====== Data to process ======

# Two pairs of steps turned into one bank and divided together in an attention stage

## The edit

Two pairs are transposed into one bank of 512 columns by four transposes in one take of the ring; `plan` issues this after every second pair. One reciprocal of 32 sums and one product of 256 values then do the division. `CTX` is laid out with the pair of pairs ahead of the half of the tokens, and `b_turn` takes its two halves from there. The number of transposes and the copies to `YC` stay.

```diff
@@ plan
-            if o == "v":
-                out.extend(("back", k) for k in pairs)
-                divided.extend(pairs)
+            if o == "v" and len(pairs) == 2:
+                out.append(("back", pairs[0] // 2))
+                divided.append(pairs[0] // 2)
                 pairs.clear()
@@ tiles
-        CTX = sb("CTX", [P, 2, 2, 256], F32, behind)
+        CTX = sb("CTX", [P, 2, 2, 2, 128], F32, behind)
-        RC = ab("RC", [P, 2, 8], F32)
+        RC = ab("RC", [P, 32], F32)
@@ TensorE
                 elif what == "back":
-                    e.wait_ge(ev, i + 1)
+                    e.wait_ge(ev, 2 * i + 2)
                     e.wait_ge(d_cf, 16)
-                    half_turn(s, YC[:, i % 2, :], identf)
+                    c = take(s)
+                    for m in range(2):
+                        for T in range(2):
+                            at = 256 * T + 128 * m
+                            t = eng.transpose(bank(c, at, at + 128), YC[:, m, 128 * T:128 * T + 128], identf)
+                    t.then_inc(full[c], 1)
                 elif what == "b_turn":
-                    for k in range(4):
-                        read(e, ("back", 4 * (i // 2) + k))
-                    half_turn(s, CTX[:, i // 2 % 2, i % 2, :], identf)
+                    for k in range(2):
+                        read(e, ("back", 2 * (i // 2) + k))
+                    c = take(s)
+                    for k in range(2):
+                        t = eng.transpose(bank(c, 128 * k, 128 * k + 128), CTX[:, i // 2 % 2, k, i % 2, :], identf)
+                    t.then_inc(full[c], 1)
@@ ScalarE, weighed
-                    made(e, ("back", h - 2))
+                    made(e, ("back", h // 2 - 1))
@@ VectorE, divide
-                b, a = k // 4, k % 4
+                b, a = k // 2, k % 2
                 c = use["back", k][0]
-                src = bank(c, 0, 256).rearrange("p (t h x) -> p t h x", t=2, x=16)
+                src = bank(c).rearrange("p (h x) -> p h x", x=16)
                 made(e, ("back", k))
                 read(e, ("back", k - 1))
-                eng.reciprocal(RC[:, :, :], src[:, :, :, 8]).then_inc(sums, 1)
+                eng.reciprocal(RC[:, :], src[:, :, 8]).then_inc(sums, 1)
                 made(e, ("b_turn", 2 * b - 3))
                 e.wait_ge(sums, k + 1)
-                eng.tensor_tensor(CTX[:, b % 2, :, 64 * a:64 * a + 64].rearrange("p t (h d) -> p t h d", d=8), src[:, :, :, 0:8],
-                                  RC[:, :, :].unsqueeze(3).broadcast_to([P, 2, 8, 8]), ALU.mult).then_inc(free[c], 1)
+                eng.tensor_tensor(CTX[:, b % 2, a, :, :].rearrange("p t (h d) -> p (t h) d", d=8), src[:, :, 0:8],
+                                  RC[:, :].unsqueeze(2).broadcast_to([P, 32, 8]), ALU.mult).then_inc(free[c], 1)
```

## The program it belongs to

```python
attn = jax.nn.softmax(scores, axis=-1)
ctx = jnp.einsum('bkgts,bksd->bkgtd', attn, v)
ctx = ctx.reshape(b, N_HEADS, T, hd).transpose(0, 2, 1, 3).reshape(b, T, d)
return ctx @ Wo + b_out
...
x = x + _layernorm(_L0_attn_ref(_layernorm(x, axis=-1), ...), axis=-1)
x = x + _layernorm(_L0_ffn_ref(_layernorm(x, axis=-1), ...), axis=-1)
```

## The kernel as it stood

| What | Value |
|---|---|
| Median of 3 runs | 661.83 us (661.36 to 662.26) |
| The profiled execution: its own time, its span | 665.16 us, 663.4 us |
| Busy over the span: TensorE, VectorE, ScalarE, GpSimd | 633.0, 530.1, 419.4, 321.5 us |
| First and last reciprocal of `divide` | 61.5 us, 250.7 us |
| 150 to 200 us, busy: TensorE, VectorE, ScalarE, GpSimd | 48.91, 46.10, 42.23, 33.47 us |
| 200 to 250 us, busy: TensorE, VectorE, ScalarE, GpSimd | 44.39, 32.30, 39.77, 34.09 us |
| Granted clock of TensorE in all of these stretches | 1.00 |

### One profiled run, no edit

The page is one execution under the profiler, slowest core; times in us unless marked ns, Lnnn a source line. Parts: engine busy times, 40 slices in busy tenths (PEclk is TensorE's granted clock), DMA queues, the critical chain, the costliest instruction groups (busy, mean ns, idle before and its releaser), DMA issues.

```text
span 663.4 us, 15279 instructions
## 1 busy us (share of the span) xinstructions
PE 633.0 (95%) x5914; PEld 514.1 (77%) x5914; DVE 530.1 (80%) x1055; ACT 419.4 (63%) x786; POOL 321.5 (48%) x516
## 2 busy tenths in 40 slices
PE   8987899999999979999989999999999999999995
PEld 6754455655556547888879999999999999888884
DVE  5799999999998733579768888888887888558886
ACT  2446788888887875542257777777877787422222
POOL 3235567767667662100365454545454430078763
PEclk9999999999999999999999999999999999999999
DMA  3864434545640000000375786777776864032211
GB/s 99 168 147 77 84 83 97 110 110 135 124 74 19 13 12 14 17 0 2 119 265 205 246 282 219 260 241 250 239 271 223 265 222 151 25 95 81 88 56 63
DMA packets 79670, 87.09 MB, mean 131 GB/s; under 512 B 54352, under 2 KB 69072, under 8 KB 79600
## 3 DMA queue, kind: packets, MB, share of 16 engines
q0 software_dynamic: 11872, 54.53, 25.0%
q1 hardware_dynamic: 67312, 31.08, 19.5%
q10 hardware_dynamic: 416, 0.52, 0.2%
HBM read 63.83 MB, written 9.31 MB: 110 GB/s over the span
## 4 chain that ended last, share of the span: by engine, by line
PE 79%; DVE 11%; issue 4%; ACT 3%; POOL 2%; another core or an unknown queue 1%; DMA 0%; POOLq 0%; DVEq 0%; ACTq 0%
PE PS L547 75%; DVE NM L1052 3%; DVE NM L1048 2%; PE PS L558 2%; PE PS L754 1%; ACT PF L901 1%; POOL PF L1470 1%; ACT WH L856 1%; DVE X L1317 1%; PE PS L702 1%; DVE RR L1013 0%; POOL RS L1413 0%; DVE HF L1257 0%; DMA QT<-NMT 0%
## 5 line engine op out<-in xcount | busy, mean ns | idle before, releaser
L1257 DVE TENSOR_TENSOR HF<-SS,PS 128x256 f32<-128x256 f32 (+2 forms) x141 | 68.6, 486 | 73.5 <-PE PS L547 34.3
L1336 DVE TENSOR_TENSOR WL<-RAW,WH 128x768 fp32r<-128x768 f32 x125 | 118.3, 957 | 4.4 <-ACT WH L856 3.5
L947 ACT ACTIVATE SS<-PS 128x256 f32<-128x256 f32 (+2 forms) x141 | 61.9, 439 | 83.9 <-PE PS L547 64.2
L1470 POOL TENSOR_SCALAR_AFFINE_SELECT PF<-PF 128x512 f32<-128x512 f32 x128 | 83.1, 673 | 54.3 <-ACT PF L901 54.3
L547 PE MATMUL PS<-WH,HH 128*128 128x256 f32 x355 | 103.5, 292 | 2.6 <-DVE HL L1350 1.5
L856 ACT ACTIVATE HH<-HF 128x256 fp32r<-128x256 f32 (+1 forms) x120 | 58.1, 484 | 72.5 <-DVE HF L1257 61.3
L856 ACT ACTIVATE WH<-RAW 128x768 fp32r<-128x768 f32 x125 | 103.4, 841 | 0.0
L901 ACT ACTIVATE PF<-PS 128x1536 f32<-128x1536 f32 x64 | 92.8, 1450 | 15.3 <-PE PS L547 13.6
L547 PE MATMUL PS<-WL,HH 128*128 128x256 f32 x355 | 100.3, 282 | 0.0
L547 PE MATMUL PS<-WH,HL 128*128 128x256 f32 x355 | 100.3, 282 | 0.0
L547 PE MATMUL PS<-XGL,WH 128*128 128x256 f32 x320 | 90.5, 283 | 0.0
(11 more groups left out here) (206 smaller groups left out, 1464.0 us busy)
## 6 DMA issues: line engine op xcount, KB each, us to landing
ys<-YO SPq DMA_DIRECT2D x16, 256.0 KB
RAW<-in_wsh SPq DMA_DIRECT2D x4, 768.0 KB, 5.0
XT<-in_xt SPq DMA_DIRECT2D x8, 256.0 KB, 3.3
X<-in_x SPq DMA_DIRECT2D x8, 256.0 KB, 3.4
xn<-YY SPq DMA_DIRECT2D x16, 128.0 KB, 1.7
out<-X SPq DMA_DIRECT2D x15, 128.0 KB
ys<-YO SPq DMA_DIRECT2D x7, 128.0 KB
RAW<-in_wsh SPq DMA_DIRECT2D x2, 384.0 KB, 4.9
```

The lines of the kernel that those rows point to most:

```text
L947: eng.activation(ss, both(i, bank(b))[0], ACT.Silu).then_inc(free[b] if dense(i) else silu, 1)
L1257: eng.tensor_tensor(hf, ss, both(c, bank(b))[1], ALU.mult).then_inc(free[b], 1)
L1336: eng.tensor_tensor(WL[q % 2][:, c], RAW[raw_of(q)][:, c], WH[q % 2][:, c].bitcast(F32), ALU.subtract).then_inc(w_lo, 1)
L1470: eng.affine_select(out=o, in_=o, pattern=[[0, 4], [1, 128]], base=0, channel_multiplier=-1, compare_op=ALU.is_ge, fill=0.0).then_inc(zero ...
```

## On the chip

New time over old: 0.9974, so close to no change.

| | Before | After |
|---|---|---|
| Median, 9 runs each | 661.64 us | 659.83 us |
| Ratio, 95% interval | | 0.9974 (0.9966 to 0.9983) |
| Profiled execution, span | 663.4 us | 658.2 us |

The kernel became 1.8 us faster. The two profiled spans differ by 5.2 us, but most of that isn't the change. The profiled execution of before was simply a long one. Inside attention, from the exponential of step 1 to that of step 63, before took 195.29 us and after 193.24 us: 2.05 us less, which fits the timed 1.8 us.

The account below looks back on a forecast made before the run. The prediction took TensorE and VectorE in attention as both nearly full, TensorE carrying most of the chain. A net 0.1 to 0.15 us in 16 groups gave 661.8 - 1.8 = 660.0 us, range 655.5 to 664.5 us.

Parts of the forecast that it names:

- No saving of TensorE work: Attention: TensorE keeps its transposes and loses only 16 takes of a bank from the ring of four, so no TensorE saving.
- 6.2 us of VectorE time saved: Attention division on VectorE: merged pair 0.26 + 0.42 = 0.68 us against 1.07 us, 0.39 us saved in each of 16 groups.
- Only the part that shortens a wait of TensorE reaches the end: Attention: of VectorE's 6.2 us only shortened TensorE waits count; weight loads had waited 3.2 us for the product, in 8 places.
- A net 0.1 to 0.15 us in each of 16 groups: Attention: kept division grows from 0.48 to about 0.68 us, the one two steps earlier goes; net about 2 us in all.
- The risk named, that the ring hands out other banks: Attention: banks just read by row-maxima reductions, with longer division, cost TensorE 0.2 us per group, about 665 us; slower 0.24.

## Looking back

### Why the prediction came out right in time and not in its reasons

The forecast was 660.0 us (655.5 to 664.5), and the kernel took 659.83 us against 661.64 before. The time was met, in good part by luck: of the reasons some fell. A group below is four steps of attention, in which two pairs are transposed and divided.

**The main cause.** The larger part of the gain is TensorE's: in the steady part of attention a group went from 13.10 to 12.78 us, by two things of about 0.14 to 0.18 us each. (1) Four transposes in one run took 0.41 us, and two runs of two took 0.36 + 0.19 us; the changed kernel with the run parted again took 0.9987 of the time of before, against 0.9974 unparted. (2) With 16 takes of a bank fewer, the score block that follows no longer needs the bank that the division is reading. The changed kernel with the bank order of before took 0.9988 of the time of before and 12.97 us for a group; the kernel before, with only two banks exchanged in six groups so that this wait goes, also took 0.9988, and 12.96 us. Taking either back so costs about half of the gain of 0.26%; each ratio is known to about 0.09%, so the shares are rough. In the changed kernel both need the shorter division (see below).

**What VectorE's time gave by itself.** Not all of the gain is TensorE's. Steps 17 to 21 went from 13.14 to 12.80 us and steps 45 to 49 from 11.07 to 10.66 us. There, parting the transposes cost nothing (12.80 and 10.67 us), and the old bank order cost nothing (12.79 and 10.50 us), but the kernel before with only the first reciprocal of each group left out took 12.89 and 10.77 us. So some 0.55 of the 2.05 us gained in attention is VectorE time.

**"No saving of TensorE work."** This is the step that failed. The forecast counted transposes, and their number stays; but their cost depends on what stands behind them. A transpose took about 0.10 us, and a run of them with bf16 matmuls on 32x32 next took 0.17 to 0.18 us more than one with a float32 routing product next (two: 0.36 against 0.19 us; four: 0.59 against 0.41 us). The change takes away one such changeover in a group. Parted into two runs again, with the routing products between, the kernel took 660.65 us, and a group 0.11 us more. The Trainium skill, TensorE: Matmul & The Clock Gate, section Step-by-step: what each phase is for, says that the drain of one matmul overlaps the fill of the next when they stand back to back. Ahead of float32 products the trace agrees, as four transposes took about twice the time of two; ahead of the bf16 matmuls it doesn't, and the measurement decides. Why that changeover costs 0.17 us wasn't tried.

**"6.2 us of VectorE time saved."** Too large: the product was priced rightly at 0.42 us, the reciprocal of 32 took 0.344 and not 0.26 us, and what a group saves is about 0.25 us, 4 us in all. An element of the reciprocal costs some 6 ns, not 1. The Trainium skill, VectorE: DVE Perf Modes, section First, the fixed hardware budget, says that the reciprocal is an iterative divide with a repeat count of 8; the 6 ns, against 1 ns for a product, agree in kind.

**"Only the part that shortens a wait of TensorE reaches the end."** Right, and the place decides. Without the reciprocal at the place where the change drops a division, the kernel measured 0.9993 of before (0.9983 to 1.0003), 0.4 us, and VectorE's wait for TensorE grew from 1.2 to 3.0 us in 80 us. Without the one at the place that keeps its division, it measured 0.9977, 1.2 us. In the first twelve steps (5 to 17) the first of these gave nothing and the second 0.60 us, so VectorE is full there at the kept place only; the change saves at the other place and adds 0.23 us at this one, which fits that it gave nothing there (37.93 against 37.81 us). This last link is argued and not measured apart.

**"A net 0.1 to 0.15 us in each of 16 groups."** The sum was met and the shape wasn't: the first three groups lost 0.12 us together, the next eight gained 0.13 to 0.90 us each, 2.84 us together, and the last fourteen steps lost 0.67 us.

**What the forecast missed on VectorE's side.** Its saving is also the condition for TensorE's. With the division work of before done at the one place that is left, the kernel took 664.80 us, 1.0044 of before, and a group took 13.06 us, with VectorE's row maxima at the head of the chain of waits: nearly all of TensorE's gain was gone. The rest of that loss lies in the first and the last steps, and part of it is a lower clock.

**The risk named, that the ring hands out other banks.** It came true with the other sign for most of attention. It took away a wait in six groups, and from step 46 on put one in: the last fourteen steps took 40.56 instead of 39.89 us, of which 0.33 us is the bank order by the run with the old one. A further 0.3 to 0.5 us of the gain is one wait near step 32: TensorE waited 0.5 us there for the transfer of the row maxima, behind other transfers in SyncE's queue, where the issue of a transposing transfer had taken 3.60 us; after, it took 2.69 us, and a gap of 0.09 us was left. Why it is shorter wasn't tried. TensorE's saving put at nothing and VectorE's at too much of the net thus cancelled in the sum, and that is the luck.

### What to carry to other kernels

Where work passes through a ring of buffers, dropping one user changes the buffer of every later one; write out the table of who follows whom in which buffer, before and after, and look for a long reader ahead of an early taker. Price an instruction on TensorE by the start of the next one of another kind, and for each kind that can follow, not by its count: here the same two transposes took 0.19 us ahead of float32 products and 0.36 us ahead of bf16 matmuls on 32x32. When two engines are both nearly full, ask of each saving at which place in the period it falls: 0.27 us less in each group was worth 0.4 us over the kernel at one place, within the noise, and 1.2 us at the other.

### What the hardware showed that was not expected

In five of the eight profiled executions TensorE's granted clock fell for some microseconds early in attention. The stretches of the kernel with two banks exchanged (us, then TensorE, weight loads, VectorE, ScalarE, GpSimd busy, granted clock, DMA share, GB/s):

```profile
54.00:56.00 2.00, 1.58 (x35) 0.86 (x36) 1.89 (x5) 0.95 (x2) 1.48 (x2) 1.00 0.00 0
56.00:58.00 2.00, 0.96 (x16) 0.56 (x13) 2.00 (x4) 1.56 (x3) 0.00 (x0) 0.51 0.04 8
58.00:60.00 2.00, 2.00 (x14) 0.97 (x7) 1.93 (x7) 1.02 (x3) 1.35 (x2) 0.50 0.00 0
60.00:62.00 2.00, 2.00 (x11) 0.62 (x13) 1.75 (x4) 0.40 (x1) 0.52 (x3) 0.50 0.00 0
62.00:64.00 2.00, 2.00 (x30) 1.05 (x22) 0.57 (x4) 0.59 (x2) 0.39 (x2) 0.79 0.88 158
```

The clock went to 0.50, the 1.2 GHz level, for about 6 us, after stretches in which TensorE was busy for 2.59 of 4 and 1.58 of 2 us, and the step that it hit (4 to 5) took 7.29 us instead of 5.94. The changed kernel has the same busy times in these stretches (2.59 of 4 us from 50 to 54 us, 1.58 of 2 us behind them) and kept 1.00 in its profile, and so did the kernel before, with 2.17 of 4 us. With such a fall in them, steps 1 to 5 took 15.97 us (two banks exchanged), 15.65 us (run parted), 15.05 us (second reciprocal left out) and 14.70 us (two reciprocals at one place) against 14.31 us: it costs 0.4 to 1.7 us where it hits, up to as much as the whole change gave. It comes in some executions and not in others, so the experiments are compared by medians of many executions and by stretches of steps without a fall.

======

* [Work request] Search the data above for the word "idle" and show every line that has it.

* [The answer]
The page is one execution under the profiler, slowest core; times in us unless marked ns, Lnnn a source line. Parts: engine busy times, 40 slices in busy tenths (PEclk is TensorE's granted clock), DMA queues, the critical chain, the costliest instruction groups (busy, mean ns, idle before and its releaser), DMA issues.
## 5 line engine op out<-in xcount | busy, mean ns | idle before, releaser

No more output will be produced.